A PPV event that garnered 1.25 million for the Mayweather vs. Ortiz is a huge success. So why is there no official from HBO attaching his name to an official release of the PPV number? Dan Rafael has no interview with Mark Taffet or anyone from HBO to account and take credit for the 1.25 million. Instead, it is only Golden Boy Promotions and Mayweather Promotions who attached their name to the claimed 1.25 million. Article link: Floyd Mayweather-Victor Ortiz fight drives more than one million buys
Okay, folks, can anyone show me an article where an HBO official attached his name to the 1.25 million PPV sales claim that the Mayweather/Ortiz fight supposedly did? Yeah, I thought not.
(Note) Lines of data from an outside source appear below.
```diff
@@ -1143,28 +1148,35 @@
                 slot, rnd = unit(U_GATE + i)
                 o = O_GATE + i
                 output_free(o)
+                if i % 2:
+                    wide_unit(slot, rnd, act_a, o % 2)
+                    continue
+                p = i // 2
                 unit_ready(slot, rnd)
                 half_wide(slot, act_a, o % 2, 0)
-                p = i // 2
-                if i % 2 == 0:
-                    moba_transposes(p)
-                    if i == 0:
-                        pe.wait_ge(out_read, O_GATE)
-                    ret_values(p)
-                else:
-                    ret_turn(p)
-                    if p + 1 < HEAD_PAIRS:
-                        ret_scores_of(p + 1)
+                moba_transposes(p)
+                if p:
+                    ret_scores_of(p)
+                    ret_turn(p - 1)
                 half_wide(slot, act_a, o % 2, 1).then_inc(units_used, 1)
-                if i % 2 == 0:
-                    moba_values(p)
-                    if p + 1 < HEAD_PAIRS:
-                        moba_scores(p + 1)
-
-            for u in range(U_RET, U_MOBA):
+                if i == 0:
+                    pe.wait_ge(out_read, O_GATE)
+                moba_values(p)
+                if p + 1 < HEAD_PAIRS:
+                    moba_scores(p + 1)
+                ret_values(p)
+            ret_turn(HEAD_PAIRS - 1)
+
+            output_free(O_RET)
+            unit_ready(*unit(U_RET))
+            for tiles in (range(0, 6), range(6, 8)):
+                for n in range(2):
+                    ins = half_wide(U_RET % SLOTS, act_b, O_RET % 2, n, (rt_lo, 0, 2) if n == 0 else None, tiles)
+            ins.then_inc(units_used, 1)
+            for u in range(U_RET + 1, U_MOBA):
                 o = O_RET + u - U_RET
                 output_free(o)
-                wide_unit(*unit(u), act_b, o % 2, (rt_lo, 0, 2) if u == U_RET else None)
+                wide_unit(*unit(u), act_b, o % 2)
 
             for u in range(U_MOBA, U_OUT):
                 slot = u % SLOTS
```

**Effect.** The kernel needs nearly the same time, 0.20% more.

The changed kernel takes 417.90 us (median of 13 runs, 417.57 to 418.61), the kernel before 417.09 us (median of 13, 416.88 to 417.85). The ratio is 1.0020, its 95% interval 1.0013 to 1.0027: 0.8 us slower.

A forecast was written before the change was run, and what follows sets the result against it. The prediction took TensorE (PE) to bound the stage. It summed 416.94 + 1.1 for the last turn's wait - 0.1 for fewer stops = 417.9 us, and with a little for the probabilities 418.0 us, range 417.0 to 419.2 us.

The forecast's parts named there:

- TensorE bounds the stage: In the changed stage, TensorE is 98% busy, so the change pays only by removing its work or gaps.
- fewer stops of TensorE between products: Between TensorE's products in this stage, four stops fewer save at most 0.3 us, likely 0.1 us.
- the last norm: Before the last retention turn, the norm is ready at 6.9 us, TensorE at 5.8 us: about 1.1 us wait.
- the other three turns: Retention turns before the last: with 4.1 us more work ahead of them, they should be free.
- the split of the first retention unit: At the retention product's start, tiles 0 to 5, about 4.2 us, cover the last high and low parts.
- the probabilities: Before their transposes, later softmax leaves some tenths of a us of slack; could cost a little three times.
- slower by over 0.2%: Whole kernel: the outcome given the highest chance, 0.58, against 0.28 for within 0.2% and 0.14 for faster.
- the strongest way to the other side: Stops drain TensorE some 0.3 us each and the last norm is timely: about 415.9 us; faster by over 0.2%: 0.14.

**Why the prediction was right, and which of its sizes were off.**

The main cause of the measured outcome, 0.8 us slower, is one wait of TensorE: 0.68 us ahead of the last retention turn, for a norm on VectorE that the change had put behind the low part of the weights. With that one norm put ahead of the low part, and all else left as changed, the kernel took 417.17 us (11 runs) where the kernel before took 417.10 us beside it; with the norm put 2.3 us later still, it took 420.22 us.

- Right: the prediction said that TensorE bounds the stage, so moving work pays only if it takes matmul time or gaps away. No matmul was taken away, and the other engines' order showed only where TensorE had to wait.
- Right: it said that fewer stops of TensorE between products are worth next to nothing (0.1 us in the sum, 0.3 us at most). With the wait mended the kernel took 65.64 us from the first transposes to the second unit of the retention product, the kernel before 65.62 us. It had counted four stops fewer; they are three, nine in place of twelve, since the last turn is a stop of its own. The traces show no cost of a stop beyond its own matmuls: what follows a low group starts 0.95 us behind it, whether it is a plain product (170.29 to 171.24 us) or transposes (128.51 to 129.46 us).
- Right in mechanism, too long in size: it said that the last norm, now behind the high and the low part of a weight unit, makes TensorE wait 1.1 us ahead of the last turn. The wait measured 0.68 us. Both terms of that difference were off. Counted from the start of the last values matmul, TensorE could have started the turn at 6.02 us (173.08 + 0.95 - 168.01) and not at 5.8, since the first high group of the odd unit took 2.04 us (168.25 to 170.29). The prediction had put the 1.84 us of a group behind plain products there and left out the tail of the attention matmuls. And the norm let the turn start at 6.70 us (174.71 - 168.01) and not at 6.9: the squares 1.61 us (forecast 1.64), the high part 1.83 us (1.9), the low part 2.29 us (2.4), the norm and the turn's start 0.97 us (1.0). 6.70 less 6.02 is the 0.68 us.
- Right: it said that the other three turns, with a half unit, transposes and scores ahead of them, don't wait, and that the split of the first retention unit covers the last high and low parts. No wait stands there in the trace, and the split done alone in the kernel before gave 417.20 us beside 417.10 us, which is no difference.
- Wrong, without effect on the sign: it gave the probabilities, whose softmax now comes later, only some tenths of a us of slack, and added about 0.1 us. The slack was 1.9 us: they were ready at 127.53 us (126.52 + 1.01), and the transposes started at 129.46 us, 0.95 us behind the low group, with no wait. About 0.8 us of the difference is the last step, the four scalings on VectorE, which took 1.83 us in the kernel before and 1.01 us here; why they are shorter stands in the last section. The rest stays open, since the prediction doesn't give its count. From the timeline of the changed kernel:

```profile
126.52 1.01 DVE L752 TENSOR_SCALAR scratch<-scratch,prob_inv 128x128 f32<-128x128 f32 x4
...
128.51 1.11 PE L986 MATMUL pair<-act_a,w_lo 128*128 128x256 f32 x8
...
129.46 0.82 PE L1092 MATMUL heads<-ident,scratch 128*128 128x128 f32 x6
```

When PPV numbers are held for around six weeks, it leaves it to suspicion of number crunching and manipulation. In May 5th of 2007, Oscar De La Hoya fought Mayweather for the WBC Light Middleweight title. Four days later, HBO officially released the PPV numbers on that fight. On September 17 of this year, Floyd Mayweather fought and beat Victor Ortiz on an HBO PPV event. The PPV sales were not released until the next month of October 28th. HBO did not make an official release. Golden Boy Promotions released the 1.25 million PPV sold, not HBO.
HBO DID NOT OFFICIALLY RELEASE 690K PPV SOLD OR 1.25 MILLION FOR THE MAYWEATHER/ORTIZ FIGHT.
Tim Starks of The Queensberry Rules had a good article on the veracity of PPV numbers. He actually called an HBO official to make an official statement on the PPV numbers. That person from HBO refused to make an official statement only to say, “these numbers are indeed accurate.” No name was given and attached to the HBO official who made the statement.
HBO’s Mark Taffet officially announced 2.15 million for the Oscar/Mayweather fight, the 1 million for the Marquez/Mayweather fight, and he also happily announced the 850K sold for the Hatton/Mayweather fight. Article link: Mayweather-Hatton pay-per-view a smashing success. So why is HBO not jumping up and down attaching their name to the 1.25 million for the Mayweather/Ortiz fight? Because HBO is a publicly held company. You do the math, folks! Even Stevie Wonder can connect the dots here.
Have you noticed that Mayweather is now warming up to a possible fight against Manny Pacquiao? HBO probably showed him the REAL PPV numbers in his fight against Ortiz.